Sarcasm Z80 Assembler

General Information

Sarcasm is a Z80 assembler written in Perl. Perhaps its best feature is that it is totally awesome. Second to that would be... ...yes, definately the multiple instructions on a line seperated by semicolons. If that idea turns you off, you'd best go elsewhere because there's a lot more where that came from. Can you say "pays more attention to whitespace than commas" without having a seizure? It truly is an awesome assembler, even if it seems that nineteen out of twenty people are completely uninterested after reading this page.

Download

The current version, 2016-05-05, is available in both ZIP and TGZ formats, and is also available as a bunch of files.

Note: This latest release of Sarcasm contains a significant change to how labels are specified. (A colon is now required, whereas in previous versions, using a colon would have been a syntax error.) Because of this, if you are compiling old code and don't want to have to update it, you'll want to download the previous version. Note that this is essentially the only change in this release, so there's no reason to update if you don't feel like changing all of your code at the moment.

The previous version, 2014-12-03, is also available in both ZIP and TGZ formats, as well as a bunch of files.

Archival copies of even older releases are available in the download area just in case you feel like using something with known bugs.

Windows users will likely need something like Strawberry Perl so that they can execute Perl scripts. Linux and FreeBSD users can likely use Sarcasm without any additional software.

Documentation

Information

Sarcasm is what I call a "search and replace" assembler.

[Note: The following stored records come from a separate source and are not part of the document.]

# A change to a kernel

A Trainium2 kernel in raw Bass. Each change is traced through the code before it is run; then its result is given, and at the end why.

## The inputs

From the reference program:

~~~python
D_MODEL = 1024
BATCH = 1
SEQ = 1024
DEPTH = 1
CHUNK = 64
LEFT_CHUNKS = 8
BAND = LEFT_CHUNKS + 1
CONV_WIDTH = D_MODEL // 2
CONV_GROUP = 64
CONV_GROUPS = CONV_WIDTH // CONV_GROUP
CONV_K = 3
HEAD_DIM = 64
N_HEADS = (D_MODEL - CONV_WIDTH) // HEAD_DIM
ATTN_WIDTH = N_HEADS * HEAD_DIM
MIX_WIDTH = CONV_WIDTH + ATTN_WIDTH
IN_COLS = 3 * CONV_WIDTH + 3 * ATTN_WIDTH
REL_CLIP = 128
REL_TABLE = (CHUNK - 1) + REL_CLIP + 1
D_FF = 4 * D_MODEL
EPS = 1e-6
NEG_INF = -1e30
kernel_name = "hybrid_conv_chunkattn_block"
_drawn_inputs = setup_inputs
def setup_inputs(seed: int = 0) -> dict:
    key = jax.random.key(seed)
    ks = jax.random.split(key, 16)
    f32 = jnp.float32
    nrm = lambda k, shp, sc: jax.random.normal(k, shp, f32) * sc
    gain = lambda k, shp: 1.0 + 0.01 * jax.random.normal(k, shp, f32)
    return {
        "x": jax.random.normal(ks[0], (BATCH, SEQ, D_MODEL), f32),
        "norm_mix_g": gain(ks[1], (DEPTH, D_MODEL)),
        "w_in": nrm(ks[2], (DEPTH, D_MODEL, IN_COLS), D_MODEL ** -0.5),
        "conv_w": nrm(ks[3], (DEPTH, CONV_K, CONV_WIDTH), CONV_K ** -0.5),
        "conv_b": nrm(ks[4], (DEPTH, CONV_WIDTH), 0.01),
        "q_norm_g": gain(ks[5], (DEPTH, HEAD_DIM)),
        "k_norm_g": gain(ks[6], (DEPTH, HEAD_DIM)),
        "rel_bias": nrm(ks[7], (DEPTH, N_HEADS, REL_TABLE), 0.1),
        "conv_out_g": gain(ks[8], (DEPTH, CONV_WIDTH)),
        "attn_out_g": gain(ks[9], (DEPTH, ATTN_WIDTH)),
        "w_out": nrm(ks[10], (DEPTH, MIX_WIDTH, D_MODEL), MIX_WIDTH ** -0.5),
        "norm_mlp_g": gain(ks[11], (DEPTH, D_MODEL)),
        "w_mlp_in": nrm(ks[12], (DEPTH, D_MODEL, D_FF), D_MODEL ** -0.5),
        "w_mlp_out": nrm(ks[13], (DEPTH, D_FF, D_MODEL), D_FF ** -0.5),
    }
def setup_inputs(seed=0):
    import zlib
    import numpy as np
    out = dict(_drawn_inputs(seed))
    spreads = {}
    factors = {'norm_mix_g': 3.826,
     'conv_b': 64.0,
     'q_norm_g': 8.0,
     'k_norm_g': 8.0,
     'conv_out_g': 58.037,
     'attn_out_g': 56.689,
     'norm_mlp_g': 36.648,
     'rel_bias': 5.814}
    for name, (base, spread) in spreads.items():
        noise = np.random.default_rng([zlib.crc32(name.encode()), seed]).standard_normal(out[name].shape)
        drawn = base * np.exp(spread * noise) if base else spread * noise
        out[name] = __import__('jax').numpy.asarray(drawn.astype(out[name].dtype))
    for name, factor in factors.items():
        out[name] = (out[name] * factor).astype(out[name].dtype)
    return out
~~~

Many years ago I wanted to write an assembler, but the thought of writing hundreds of lines of code to compare each opcode to string constants, then dozens more to compare each operand to string constants, then bunches of code to calculate the bytes that represent that opcode and those operands, seemed totally unlike anything I was interested in doing. ...but eventually I had an idea: What if I just made a file that contained every possible instruction one might type, and the byte sequence that represents that instruction? Then the assembler could be dumb and just look up the answers in a table. That sounded like a much easier programming challenge, one which I might actually complete.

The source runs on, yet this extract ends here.